All of our tools [Word, Excel, Access, InfoPath, Visio, FrontPage, etc.] become XML authorers. All these tools support inputting and outputting XML. FrontPage supports formatting XML. The IT department creates a customer-defined schema and the tools support the end user. If an annual report is using the XML capabilities of Word, inside this document you are going to find schema-defined tags like annual results, sales, etc. If someone creates the annual report using an XML schema, then somebody using Excel can go and load that annual report file and do a comparison, as long as it's using the XML syntax and a schema that defines it. If you have an existing Access database, and you want to output one specific customer's information with all the existing orders that he did, and then send that file to a third party like an accounting firm, you could do that with Access. Those documents are now reprocessable. Before, the maximum you could do was a full text search. That's not business.

Our added value is bringing XML to the end user, to democratize this XML file that they don't know how to deal with. We really believe our customers now have software that is very easy to use. A few years ago, the first layer of XML that was adopted was the back-end. Now it is XML-enabled. The second layer was connectivity, which is done with SOAP and the Web Services standards. Now, finally, we are bringing in the front end, the missing piece: on the desktop we have an entire suite which can read and write for this core data model that we adopted three years ago with .NET. We are bringing the front-end to all these XML Web services that all the back-ends in the world are going to output.

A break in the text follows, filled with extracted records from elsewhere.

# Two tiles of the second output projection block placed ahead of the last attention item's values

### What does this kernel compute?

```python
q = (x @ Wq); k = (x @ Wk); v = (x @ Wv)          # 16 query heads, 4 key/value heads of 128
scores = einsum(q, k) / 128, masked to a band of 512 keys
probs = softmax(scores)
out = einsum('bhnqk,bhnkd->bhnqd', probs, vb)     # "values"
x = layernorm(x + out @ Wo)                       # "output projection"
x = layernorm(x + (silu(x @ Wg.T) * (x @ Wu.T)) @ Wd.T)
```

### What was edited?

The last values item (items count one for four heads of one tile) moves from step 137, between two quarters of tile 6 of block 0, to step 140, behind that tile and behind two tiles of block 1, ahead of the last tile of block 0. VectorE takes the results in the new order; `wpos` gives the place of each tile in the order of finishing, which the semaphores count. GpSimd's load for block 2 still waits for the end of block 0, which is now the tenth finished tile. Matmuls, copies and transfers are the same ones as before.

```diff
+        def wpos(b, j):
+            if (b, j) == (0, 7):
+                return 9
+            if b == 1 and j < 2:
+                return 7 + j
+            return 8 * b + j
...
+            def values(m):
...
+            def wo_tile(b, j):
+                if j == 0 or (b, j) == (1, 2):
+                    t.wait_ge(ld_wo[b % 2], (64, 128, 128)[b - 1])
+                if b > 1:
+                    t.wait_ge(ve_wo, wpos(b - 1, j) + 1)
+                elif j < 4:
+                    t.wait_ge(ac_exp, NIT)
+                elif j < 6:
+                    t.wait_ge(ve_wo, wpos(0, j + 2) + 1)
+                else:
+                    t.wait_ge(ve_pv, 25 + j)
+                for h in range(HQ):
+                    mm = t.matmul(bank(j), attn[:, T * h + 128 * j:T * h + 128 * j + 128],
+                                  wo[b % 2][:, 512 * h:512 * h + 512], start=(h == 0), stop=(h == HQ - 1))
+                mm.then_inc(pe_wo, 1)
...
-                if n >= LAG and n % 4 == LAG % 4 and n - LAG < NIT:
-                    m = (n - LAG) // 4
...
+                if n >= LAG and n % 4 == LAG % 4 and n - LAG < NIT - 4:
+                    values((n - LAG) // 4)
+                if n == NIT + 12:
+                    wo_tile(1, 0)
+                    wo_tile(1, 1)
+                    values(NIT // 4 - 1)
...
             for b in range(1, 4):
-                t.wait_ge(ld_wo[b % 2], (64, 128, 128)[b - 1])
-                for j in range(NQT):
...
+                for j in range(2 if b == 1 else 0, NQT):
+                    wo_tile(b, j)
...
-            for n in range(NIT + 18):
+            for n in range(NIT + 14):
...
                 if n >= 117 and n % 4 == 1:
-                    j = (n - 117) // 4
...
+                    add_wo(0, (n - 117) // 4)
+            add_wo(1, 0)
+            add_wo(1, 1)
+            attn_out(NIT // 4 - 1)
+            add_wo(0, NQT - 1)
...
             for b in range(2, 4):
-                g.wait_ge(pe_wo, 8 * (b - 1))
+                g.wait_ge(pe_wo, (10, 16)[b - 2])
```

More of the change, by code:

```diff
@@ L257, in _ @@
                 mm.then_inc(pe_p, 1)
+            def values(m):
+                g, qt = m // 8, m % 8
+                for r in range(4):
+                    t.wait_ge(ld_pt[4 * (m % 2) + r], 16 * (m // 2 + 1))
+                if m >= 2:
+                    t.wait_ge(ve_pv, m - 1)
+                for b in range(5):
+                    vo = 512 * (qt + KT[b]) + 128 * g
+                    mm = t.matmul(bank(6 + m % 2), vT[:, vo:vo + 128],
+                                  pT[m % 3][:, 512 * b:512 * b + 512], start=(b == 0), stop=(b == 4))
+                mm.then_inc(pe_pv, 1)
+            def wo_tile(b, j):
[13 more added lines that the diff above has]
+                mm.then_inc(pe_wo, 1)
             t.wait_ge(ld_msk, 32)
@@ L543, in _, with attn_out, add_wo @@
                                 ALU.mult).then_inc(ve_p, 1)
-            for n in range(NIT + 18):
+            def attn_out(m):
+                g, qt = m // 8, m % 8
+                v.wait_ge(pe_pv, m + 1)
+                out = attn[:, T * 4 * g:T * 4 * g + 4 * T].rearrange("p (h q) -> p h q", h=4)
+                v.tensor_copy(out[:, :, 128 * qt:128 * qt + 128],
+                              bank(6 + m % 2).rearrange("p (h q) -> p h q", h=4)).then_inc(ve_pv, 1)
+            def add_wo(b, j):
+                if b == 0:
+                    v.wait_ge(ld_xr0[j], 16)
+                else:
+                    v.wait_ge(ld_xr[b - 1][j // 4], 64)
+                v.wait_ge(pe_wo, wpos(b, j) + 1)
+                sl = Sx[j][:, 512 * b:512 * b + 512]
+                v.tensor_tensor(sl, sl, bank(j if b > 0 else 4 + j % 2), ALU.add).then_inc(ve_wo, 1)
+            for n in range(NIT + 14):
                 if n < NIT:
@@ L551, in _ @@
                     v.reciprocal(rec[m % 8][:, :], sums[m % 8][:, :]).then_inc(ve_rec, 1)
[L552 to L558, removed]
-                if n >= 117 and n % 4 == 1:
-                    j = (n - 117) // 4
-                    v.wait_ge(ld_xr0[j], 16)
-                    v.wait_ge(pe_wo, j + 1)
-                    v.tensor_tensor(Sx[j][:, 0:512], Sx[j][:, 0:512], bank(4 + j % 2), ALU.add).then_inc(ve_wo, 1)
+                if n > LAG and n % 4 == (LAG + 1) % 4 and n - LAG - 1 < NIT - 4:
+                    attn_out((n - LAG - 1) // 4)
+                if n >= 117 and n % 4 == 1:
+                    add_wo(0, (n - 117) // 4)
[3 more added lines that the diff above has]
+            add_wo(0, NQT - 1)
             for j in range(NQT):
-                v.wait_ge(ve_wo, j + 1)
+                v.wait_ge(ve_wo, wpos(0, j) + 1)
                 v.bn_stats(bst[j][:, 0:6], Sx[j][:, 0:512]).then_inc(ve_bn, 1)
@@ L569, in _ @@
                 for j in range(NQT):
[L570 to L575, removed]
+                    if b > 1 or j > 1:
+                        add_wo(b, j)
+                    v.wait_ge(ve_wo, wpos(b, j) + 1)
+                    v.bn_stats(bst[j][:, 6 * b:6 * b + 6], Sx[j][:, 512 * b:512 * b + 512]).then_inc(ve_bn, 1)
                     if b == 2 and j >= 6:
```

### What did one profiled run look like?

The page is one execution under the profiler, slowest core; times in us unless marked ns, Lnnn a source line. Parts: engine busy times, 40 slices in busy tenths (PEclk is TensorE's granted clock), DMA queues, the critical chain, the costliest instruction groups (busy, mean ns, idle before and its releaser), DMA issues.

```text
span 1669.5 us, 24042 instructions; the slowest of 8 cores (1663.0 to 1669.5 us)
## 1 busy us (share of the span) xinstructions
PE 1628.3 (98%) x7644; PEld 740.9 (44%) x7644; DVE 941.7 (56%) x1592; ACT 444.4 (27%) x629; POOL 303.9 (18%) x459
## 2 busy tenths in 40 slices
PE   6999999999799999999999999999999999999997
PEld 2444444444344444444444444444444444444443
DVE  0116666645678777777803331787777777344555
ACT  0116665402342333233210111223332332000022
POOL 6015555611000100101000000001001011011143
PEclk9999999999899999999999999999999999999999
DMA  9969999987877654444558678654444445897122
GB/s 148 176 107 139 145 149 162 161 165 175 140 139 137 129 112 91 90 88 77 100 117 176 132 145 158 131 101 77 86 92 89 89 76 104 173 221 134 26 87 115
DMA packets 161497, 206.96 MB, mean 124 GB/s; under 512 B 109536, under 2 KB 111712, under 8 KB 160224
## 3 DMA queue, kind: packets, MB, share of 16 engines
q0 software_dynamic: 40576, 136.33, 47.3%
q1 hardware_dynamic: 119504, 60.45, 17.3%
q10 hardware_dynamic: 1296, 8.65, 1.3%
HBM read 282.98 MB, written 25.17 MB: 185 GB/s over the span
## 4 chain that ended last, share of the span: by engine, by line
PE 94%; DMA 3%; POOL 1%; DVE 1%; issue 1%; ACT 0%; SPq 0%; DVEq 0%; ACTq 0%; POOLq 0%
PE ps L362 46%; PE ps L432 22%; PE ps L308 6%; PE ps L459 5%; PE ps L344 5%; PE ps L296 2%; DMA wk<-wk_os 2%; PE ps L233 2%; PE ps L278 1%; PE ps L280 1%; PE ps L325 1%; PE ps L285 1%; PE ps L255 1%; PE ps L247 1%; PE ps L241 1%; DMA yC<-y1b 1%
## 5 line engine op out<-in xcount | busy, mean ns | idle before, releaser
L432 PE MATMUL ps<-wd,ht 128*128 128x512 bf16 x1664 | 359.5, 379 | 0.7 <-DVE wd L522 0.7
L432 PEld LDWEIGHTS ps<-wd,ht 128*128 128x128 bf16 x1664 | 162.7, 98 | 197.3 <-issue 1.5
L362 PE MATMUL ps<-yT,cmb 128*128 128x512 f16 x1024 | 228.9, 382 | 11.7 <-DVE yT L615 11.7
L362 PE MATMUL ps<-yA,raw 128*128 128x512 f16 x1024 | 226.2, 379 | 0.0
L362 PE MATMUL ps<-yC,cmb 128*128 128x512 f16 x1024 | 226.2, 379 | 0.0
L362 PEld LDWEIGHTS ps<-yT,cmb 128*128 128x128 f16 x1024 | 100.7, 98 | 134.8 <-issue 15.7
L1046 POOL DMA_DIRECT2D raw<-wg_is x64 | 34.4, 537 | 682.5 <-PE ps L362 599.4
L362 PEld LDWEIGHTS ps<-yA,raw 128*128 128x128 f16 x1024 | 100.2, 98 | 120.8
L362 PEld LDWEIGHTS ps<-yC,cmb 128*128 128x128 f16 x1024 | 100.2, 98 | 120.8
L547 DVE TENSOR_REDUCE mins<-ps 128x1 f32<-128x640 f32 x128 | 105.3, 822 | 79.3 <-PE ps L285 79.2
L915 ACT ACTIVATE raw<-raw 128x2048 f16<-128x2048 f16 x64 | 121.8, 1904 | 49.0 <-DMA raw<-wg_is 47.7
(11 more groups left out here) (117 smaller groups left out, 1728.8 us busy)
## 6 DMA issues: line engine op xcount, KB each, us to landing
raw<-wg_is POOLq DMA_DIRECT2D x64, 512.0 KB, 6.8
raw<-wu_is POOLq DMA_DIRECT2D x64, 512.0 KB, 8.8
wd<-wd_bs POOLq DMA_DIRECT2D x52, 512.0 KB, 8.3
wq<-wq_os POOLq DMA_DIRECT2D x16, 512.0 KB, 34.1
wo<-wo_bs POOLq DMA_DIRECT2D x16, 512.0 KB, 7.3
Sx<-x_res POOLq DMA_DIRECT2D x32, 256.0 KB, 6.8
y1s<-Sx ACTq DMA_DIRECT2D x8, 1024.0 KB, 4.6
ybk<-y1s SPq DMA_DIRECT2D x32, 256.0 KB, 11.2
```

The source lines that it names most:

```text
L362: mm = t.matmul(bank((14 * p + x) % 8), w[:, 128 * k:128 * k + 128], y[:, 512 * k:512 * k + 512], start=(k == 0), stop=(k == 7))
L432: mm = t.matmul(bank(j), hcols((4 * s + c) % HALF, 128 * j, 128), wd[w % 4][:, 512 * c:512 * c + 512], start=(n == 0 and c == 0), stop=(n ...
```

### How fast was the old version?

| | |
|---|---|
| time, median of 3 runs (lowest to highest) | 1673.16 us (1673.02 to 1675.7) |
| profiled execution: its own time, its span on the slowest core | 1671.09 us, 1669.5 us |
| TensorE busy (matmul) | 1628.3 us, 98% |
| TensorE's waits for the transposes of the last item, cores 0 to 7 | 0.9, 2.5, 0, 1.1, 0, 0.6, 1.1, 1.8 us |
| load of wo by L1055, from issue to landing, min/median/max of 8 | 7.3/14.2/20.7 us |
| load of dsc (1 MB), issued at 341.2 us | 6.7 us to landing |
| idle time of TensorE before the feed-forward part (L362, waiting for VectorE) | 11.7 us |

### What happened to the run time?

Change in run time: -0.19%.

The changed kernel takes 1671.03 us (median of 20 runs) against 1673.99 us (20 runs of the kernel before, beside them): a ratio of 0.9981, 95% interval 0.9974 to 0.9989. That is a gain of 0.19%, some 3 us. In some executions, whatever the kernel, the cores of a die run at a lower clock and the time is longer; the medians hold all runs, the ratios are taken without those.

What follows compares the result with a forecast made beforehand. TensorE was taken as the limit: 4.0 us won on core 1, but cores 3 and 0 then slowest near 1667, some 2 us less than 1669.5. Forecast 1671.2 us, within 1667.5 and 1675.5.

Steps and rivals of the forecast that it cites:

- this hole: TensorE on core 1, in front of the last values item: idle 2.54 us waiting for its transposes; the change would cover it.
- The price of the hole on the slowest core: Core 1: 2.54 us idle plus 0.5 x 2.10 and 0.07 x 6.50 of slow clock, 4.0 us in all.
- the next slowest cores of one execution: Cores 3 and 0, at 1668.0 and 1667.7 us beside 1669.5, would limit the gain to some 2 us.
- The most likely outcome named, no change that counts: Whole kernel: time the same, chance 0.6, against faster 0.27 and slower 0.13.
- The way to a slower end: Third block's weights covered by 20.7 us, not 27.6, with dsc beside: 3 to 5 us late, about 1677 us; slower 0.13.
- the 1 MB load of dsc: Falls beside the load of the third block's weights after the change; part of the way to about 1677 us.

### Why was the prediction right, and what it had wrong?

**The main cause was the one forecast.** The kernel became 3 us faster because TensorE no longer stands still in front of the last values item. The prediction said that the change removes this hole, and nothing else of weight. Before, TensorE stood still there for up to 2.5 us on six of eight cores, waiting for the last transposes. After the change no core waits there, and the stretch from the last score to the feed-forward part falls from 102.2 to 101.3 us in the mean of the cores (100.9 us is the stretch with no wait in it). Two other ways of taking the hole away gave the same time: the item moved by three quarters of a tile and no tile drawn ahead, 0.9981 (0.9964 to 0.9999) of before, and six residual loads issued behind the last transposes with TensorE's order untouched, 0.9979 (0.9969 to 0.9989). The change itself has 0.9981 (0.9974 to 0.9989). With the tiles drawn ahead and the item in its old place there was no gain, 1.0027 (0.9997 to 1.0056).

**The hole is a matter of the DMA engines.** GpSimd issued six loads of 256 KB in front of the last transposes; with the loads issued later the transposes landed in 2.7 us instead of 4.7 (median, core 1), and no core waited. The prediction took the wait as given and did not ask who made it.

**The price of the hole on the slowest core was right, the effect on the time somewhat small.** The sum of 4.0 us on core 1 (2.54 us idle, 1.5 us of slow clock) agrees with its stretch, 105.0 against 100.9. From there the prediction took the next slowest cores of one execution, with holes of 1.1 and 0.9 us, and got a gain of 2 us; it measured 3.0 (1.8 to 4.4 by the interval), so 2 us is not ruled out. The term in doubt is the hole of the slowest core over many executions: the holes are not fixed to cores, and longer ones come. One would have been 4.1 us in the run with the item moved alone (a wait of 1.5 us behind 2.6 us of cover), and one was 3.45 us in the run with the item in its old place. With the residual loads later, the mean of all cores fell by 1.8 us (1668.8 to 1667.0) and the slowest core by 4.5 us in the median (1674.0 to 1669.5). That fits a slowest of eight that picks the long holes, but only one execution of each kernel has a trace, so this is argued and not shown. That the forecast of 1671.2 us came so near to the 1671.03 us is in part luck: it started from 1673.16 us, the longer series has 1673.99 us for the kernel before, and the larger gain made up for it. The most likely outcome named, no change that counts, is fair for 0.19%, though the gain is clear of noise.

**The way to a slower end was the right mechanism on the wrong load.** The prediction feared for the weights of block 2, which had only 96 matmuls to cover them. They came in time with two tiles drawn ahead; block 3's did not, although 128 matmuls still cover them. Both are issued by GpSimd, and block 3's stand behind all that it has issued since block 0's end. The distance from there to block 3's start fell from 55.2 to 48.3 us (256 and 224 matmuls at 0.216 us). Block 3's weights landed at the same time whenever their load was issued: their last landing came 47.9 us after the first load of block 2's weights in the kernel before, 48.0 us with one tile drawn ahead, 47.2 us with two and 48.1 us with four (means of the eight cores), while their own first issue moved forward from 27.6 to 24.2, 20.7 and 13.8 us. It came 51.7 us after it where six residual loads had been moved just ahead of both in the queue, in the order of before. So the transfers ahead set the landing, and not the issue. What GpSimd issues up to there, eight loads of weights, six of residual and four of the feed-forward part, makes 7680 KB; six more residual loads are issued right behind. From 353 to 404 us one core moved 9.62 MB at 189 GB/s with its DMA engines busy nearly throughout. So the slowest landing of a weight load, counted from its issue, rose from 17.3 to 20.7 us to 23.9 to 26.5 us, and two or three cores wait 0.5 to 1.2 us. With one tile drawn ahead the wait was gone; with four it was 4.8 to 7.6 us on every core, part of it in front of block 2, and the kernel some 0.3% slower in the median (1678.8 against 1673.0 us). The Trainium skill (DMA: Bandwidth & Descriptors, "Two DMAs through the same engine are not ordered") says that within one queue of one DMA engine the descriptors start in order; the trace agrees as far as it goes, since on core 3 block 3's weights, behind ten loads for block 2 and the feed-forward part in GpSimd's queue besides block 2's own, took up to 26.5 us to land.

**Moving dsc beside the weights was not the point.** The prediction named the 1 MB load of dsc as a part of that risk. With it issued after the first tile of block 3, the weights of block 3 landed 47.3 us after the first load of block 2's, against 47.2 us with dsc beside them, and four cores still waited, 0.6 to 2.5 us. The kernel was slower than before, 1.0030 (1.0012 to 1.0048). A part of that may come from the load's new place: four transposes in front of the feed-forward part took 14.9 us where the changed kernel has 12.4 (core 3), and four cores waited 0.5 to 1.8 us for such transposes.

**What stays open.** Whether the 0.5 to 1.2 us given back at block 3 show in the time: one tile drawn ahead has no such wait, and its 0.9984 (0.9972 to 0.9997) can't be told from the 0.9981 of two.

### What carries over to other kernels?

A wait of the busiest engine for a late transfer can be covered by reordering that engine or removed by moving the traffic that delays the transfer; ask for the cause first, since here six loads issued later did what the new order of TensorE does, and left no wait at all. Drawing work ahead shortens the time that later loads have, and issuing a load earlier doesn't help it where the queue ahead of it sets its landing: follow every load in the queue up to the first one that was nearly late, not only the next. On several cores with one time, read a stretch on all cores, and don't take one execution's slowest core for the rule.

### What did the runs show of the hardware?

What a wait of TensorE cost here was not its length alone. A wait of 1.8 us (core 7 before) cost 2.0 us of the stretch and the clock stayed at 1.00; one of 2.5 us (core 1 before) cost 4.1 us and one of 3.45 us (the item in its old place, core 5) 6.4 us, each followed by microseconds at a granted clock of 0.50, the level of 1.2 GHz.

Q: What role does the new InfoPath application play in Office 2003?

How do you gather information today? For example, a sales report? You do it with forms. But the customers told us that classic form technology was too hard to use or too rigid. If you use form technologies today, you may have a few fields like name or address. Then you have two or three lines where you can put your customers. If by accident you have more than three customers, then you need to use another piece of paper. Forms do not grow. You do not have spell checking, you cannot add an image. The form is very static; it looks like paper and you can't add or remove anything.

So the customers said forms are too rigid and customers really love documents, like those created by a word processor. But document technology does not have the validation functionality that you have in a form. What we did is we went and created a new kind of product. InfoPath is a hybrid product that takes the best of documents and the best of forms technology. Think about a form that is growing, a hierarchy of fields inside of fields inside of fields.

You really need to think of InfoPath as a sophisticated XML authoring tool which follows a customer-defined schema. When those rules are followed, it creates a valid document. The whole thing was to create a user interface that follows the schema and lets you only create a document which is valid to the schema.

We really wanted to put the XML authoring in the hands of the end user, the mass market. The user interface is in terms of menus and clicks and is very familiar to the end user, while still following the schema. The end user just knows that he is clicking on a few things and sees a form being created.

Q: How do you design a "docuform" with InfoPath?

The way it works is you define your own schema by creating an XSD file [for instance, with Visual Studio .NET 2003] or connecting to an XML Web Service. Then, with InfoPath, you open the schema in design mode and with a drag-and-drop the user decides how he wants to design the actual form. InfoPath then generates an XSLT file, which basically transforms the XML. We ship 25 sample forms, or the user can also start from an empty form with drag and drop controls and we create the schema for him. It's really about business processes, both organizational business processes like human resources, sales data and inventory, and work group business processes like status reports, sales data collection and procurement.